**About this task:**
What lines in the entries below contain the word "prologue"? Copy all of them.

Top of The input

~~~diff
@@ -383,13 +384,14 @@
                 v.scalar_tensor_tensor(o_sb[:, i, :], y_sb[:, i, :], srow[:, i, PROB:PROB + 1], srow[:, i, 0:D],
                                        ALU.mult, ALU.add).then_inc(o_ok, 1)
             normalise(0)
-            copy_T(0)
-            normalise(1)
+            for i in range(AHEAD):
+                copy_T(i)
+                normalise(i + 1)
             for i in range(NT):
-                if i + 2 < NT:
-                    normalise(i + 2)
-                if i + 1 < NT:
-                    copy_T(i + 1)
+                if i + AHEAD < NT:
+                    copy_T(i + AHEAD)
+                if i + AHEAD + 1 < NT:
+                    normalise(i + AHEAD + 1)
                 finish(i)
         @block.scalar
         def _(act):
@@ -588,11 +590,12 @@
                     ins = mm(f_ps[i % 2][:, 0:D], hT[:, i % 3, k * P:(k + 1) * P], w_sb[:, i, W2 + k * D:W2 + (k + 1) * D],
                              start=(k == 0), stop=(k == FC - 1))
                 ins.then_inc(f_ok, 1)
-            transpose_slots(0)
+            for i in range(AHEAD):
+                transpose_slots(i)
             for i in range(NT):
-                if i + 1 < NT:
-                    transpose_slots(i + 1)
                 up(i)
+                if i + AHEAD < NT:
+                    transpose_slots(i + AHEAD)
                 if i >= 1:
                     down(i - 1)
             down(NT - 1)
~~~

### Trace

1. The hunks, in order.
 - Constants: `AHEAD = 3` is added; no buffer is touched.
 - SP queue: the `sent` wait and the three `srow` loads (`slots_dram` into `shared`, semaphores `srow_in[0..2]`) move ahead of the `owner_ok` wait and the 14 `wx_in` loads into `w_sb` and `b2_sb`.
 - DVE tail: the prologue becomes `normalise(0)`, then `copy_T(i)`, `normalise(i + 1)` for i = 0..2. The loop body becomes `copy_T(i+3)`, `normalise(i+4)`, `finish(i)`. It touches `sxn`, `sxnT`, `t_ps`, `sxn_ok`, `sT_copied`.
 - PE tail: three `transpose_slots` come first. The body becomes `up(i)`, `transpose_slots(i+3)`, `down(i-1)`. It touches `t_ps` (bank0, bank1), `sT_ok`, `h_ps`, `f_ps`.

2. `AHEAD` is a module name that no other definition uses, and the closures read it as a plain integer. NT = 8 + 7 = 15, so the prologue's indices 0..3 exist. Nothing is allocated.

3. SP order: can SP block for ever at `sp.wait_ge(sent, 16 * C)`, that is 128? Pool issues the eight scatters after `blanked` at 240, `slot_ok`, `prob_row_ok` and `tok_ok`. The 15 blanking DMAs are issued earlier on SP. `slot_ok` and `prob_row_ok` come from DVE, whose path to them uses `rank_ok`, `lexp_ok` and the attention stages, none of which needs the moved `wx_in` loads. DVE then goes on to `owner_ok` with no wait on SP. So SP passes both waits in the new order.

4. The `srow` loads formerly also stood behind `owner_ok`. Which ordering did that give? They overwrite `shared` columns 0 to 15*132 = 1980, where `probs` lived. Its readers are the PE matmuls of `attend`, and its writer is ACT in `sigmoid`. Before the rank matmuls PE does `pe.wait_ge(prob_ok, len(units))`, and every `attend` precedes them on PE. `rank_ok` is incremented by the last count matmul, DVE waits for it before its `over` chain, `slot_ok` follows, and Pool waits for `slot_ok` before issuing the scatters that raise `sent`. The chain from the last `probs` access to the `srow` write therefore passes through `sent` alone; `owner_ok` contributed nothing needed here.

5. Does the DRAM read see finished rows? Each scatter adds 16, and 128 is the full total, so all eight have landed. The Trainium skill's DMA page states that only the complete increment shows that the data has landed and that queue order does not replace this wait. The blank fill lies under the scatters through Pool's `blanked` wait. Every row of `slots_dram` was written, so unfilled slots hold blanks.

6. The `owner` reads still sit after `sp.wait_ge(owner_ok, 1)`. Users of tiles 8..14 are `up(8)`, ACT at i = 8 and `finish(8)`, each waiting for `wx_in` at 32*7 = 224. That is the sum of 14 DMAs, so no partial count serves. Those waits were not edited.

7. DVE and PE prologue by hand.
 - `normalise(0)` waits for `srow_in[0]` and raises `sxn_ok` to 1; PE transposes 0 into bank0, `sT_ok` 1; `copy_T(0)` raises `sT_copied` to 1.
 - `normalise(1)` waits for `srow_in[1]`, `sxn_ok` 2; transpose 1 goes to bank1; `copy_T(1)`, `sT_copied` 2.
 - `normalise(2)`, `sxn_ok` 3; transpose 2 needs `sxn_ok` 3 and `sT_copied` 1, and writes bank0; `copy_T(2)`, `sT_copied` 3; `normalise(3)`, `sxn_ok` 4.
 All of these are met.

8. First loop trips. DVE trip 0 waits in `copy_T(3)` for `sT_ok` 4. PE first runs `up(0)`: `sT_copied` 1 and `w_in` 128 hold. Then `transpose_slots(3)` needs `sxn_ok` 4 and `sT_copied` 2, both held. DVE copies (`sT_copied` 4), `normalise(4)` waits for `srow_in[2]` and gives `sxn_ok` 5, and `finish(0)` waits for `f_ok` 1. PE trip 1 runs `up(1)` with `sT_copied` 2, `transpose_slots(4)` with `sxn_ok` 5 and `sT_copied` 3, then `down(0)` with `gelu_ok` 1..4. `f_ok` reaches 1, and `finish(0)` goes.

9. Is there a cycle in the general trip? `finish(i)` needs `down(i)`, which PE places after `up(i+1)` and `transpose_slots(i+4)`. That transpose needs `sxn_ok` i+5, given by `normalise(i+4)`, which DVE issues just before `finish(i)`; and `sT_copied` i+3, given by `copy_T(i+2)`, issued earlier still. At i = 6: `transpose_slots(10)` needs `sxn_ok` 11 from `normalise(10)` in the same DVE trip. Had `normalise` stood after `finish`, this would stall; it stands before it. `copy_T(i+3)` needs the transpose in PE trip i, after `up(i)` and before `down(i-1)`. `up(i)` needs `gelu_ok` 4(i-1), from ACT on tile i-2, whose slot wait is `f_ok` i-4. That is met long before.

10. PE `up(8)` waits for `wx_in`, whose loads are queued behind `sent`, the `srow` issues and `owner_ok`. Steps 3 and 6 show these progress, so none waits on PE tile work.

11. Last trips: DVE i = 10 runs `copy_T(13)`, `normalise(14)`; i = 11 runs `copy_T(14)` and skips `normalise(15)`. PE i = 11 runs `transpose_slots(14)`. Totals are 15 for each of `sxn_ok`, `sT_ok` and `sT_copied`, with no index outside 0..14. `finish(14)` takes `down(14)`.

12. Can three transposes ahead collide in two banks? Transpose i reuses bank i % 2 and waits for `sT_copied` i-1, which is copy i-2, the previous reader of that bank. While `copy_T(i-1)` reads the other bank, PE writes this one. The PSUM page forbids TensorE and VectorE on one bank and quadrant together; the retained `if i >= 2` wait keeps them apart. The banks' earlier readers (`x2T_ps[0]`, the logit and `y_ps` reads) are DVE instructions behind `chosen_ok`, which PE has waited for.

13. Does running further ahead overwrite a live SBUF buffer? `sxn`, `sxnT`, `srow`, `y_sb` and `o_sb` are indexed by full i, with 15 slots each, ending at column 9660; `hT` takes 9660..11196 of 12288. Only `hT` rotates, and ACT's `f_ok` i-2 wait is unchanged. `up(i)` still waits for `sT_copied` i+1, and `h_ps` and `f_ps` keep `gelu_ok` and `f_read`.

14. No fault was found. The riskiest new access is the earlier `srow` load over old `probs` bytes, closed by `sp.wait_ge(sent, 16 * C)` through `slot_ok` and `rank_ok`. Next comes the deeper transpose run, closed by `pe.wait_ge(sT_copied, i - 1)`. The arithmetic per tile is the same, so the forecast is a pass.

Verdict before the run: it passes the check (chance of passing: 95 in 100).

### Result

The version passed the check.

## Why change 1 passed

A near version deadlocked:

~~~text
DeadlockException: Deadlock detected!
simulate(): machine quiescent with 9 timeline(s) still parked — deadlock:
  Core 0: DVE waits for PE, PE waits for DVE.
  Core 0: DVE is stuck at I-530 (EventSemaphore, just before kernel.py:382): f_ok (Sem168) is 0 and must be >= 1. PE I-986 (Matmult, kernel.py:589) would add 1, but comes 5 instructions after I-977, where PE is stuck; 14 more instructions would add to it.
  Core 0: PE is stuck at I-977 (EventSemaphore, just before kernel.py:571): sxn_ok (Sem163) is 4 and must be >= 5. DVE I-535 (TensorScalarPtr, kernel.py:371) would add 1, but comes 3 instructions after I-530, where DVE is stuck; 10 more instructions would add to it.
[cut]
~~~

Bottom of The input

**Answer section:**
 - DVE tail: the prologue becomes `normalise(0)`, then `copy_T(i)`, `normalise(i + 1)` for i = 0..2. The loop body becomes `copy_T(i+3)`, `normalise(i+4)`, `finish(i)`. It touches `sxn`, `sxnT`, `t_ps`, `sxn_ok`, `sT_copied`.
2. `AHEAD` is a module name that no other definition uses, and the closures read it as a plain integer. NT = 8 + 7 = 15, so the prologue's indices 0..3 exist. Nothing is allocated.
7. DVE and PE prologue by hand.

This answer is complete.